Mais attention. Il ne faudrait pas croire que la littérature urbaine ne consiste qu'en une transposition, en plus long et plus romancé, de textes destinés à être récités ou chantés sur scène. Si le parallèle avec l'univers musical fonctionne, c'est avant tout parce que ces jeunes auteurs sont aussi de fervents auditeurs, qui feront aisément référence à une œuvre musicale. La collection Exprim' propose très justement, au début de chacun de ses titres, une playlist élaborée par l'auteur, et qui doit inscrire l'œuvre dans une certaine identité artistique : et elle peut aussi bien porter une dominante hip-hop et soul, comme dans Du Plomb dans le crâne d'Insa Sané (NAS, Lunatic, The Temptations, Marvin Gaye…), que rock, comme dans l'ouvrage de Julia Kino, Adieu la chair (Alain Bashung, Marianne Faithfull, Jim Morrison…).

French Connection

Beaucoup des influences de la nouvelle littérature urbaine seraient aussi à chercher outre-Atlantique. En plus des blue jeans et du coca, il y a la musique, les livres, le cinéma, et plus récemment, les fameuses séries TV. Imprégné de cette culture omnivore (pour reprendre le terme du sociologue Peterson), il n'est plus question pour les écrivains de s'imposer des limites de style et de ton. S'il est vrai que les premiers romans du genre parlaient surtout de banlieue (Banlieue noire, de Thomté Ryan, Dit violent, de Mohamed Razane, etc...), il est impossible d'en faire le thème systématique de ce type de littérature. Idéalement, celle-ci serait plutôt à rapprocher d'une écriture anglo-saxonne (Welsh, Bret Easton Ellis, Selby) qui séduit tant par son énergie et sa liberté que par le regard corrosif qu'elle porte sur la société.

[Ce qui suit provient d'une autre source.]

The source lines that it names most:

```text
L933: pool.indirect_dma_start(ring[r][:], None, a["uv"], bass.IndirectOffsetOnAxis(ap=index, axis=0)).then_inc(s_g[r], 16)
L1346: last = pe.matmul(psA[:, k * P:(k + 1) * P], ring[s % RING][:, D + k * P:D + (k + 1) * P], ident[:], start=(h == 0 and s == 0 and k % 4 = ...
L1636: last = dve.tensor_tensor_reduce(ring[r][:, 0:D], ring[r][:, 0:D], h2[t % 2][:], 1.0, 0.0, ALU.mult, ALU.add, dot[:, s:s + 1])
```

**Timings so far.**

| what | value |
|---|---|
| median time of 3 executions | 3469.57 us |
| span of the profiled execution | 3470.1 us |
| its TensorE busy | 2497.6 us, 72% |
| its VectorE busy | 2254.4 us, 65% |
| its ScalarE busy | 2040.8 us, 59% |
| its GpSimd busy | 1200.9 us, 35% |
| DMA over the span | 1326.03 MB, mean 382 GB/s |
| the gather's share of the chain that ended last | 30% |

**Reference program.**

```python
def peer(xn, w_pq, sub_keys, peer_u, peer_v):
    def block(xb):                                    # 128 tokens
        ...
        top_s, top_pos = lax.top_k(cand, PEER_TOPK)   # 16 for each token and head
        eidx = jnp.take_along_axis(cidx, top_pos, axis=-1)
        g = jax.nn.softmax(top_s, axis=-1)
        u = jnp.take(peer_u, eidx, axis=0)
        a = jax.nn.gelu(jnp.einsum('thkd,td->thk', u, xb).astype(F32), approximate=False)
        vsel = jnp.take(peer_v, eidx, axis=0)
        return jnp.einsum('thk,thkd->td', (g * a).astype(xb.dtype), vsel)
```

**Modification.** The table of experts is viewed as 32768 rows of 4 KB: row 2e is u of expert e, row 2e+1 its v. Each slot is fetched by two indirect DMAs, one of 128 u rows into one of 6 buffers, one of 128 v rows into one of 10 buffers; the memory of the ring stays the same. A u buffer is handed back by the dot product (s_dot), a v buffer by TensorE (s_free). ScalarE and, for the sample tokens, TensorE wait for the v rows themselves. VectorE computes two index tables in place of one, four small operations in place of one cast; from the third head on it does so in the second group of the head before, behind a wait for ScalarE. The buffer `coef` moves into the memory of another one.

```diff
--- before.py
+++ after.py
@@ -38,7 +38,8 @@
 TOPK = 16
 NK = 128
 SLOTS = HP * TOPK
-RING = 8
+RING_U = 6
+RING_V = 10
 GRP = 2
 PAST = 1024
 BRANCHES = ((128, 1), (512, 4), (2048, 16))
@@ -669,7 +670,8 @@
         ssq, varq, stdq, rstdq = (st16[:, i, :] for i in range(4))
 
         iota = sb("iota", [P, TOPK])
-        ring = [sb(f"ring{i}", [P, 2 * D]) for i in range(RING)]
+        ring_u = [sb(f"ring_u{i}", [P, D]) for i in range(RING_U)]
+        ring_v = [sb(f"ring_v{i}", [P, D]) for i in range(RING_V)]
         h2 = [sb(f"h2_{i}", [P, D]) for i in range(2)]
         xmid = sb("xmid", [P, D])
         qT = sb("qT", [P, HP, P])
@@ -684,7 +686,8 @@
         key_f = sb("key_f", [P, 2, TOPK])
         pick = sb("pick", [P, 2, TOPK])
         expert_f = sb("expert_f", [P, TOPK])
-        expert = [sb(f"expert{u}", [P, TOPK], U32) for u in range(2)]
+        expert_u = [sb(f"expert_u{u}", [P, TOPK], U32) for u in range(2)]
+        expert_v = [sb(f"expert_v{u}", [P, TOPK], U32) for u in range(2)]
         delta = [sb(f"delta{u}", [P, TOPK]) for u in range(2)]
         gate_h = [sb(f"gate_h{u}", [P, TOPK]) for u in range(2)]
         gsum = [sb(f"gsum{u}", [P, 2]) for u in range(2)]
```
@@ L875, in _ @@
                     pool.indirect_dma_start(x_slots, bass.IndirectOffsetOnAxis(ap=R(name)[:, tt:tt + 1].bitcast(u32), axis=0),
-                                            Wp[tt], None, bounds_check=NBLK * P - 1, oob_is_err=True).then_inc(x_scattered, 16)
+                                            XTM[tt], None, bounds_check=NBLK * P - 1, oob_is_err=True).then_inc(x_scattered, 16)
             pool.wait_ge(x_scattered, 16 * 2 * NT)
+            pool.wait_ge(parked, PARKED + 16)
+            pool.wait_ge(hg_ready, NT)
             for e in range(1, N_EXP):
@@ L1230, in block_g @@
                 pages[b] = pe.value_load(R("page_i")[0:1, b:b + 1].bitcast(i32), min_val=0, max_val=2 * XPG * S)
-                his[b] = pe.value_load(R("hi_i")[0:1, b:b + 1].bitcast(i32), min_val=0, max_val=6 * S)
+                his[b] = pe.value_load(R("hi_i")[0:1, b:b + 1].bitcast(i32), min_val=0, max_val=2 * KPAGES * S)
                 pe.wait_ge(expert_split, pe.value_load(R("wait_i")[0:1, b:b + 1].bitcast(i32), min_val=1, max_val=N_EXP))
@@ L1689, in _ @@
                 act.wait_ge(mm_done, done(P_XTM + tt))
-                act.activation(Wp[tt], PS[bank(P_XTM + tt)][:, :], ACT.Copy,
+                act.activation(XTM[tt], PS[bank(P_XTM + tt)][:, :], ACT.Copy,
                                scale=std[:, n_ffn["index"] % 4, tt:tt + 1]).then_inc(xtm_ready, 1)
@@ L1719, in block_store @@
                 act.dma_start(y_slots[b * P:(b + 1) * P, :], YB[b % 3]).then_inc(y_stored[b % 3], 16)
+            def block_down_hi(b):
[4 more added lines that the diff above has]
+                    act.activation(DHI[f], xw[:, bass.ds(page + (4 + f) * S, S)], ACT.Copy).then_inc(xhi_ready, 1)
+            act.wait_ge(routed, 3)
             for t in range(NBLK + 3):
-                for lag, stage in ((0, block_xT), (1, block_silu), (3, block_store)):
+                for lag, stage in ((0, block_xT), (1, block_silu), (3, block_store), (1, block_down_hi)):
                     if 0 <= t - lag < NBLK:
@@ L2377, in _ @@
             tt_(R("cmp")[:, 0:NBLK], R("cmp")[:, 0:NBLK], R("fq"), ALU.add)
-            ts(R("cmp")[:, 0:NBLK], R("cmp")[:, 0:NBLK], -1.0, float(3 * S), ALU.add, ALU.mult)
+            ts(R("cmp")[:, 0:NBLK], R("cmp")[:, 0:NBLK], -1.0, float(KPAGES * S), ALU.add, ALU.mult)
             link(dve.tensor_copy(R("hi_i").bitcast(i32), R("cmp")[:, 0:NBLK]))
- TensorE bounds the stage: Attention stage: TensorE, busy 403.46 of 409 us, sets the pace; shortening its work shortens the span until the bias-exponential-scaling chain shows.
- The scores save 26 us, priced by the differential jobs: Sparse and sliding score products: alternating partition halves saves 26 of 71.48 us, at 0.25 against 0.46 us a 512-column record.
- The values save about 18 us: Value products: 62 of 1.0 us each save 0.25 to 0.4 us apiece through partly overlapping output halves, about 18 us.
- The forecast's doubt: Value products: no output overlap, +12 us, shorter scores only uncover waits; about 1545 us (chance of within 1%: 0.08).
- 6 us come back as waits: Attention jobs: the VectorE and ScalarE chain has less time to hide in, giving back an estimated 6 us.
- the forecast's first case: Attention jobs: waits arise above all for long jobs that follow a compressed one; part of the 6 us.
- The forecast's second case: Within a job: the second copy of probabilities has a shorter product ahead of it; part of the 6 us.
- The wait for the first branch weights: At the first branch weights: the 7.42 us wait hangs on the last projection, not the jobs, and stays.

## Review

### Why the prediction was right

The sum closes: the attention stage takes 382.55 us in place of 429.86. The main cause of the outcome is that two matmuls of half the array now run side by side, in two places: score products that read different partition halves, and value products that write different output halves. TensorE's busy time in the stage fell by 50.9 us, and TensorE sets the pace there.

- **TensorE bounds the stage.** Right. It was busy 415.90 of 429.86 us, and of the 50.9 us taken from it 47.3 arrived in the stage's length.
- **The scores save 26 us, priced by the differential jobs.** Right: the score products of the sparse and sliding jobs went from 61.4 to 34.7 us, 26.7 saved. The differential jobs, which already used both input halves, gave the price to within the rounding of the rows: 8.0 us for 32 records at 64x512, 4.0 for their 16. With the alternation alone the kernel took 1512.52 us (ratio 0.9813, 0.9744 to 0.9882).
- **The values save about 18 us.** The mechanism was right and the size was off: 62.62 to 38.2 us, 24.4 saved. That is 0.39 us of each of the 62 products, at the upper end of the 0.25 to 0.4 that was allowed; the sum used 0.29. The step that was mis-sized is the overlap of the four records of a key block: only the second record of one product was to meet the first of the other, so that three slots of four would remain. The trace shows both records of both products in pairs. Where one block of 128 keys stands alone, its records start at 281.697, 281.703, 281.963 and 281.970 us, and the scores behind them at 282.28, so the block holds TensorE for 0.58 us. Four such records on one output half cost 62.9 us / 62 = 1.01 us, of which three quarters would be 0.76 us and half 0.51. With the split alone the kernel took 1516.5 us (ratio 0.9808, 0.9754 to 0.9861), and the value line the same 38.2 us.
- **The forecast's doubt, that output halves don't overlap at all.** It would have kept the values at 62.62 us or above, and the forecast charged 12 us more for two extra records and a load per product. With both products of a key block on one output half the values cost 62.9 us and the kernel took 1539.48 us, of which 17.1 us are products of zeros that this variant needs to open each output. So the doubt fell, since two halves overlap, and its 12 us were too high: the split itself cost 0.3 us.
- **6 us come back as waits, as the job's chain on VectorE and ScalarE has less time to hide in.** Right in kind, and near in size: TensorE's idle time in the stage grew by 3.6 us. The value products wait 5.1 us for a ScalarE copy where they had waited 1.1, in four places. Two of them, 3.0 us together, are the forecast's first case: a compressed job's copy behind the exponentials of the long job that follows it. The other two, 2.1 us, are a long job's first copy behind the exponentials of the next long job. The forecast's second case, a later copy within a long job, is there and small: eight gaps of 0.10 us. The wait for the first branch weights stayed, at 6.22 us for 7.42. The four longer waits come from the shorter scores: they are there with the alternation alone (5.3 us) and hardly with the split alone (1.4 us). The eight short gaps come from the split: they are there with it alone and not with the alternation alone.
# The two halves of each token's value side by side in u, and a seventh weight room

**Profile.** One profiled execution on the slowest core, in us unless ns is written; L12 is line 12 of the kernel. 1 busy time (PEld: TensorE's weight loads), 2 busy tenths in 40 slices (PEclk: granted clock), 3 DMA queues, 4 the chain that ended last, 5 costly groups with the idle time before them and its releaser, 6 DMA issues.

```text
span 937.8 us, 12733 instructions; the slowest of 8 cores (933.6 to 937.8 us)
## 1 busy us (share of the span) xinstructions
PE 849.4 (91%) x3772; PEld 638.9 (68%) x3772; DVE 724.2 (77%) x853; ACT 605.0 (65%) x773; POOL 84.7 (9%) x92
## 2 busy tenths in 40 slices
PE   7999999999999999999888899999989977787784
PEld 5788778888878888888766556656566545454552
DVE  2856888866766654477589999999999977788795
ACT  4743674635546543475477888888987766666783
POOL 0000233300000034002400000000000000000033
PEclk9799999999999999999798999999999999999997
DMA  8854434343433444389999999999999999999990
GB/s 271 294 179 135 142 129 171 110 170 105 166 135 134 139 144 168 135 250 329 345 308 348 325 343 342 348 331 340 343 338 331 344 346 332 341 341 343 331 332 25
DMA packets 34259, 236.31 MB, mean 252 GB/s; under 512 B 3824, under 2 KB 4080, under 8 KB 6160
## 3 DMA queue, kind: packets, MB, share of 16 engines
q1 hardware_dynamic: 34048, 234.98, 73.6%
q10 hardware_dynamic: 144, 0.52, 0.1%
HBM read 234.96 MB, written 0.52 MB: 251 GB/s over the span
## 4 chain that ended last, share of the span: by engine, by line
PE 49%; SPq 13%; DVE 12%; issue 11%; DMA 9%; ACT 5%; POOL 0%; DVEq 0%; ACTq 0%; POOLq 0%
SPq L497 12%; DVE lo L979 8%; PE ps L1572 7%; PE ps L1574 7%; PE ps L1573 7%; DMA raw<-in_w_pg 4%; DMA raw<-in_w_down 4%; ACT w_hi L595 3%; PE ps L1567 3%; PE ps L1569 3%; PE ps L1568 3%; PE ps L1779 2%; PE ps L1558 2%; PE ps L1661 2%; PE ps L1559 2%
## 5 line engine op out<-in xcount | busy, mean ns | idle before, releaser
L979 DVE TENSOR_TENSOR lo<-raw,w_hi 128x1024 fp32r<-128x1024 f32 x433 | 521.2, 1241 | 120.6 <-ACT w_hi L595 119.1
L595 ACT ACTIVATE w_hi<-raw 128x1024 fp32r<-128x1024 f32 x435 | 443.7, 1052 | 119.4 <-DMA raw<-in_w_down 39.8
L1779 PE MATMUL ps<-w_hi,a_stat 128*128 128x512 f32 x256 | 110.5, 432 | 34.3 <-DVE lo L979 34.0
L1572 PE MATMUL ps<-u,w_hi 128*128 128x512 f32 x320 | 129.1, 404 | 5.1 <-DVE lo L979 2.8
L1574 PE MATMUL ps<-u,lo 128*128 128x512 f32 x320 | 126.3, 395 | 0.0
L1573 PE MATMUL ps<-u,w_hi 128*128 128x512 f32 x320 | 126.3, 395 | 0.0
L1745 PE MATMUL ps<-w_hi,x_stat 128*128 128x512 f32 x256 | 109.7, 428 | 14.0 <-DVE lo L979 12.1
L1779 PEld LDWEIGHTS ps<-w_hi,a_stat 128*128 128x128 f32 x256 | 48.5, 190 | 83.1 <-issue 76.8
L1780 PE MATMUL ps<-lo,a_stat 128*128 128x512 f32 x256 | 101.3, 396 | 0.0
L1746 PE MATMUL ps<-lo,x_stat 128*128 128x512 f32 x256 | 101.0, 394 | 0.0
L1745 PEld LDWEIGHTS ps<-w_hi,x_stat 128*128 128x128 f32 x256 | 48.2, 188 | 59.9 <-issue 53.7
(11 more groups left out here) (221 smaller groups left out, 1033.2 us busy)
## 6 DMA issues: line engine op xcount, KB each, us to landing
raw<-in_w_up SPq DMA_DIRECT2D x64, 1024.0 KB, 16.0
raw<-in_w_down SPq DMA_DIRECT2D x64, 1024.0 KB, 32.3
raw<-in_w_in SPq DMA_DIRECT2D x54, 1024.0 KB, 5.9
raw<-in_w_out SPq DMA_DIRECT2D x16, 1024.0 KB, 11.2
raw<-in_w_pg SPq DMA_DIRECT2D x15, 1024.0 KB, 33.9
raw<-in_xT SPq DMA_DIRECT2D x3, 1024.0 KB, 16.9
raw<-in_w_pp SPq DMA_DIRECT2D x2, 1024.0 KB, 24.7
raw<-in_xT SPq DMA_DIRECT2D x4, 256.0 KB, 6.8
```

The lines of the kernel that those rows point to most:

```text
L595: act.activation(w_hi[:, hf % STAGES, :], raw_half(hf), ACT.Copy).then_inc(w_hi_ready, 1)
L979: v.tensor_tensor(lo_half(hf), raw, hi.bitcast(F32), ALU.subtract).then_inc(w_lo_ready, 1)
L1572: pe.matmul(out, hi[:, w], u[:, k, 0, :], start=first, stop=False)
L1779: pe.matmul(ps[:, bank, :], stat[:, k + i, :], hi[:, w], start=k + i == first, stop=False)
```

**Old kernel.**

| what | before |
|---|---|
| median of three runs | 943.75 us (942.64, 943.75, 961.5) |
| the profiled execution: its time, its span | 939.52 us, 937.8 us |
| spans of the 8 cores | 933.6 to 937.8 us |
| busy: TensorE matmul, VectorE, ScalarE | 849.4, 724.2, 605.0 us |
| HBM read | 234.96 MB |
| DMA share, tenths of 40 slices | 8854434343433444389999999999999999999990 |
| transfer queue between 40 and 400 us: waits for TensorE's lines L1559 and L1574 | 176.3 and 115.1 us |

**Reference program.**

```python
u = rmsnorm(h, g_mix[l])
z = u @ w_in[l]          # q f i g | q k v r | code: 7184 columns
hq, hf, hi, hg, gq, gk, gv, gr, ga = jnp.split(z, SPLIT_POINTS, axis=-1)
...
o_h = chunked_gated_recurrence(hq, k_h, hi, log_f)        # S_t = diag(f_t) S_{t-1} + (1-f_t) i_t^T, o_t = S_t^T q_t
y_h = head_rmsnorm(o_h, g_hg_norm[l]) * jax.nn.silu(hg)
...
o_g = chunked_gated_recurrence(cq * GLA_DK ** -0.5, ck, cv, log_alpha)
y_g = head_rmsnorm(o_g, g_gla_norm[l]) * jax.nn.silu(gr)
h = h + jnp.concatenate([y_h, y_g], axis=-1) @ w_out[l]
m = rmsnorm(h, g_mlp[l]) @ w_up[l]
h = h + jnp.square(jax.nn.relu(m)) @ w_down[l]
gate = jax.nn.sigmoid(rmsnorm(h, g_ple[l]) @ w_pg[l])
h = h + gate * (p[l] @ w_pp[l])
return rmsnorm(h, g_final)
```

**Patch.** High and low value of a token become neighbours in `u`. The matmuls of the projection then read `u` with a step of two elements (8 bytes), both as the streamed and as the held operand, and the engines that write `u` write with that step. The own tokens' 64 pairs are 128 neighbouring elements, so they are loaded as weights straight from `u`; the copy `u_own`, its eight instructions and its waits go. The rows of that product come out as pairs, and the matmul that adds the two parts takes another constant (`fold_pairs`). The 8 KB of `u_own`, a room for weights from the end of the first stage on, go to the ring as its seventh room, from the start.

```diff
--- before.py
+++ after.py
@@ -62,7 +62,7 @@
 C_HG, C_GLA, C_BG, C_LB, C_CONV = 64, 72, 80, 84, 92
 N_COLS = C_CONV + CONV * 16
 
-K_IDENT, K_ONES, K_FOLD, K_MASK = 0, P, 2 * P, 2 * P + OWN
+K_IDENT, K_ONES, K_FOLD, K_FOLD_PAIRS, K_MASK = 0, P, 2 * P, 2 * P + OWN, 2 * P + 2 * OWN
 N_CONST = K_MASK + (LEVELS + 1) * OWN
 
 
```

Karim Madani, auteur de Fragments de cauchemar américain (Inventaire/inventions), est justement un spécialiste de la culture alternative américaine, aussi bien musicale que littéraire. Son écriture évoque clairement celles du roman noir U.S, de Raymond Chandler à James Ellroy, en passant par Chester Himes. Son nouveau roman, Les Damnés du bitume, explore davantage l'univers du gangstérisme bien américain que celui de nos cités HLM. De même, le roman de Skander Kali, Abreuvons nos sillons donne des passages d'une violence quasi-cinématographique (l'incendie d'une prison, le pétage de plomb de ses détenus) qui outrepassent évidemment le témoignage sur la vie en banlieue. Restent quelques clichés (la glande sur les parking de supermarché, la gastronomie grec-frites, l'incontournable veste Lacoste...) qui, tournés en dérision, permettent de distiller un peu d'humour dans ce récit d'une remarquable noirceur.

Quant au nouvel ouvrage de Faïza Guène, Les Gens du Balto, il emprunte lui aussi au genre du polar (le roman s'articule autour d'un meurtre à élucider), mais bien français en revanche, puisqu'il se déroule dans un bled paumé en terminus de RER, plus campagnard d'ailleurs que banlieusard. Il est rassurant de constater que ces jeunes auteurs se chargent si bien de briser le carcan dans lequel on a voulu les enfermer, en prouvant qu'ils ne sont pas les représentants d'une couche sociale, mais de la modernité d'une société et d'un langage qui ne cessent d'évoluer. La littérature urbaine a dans ce cas de beaux jours devant elle, à l'instar de la collection Exprim', qui se donne pour objectif de la faire mieux connaître.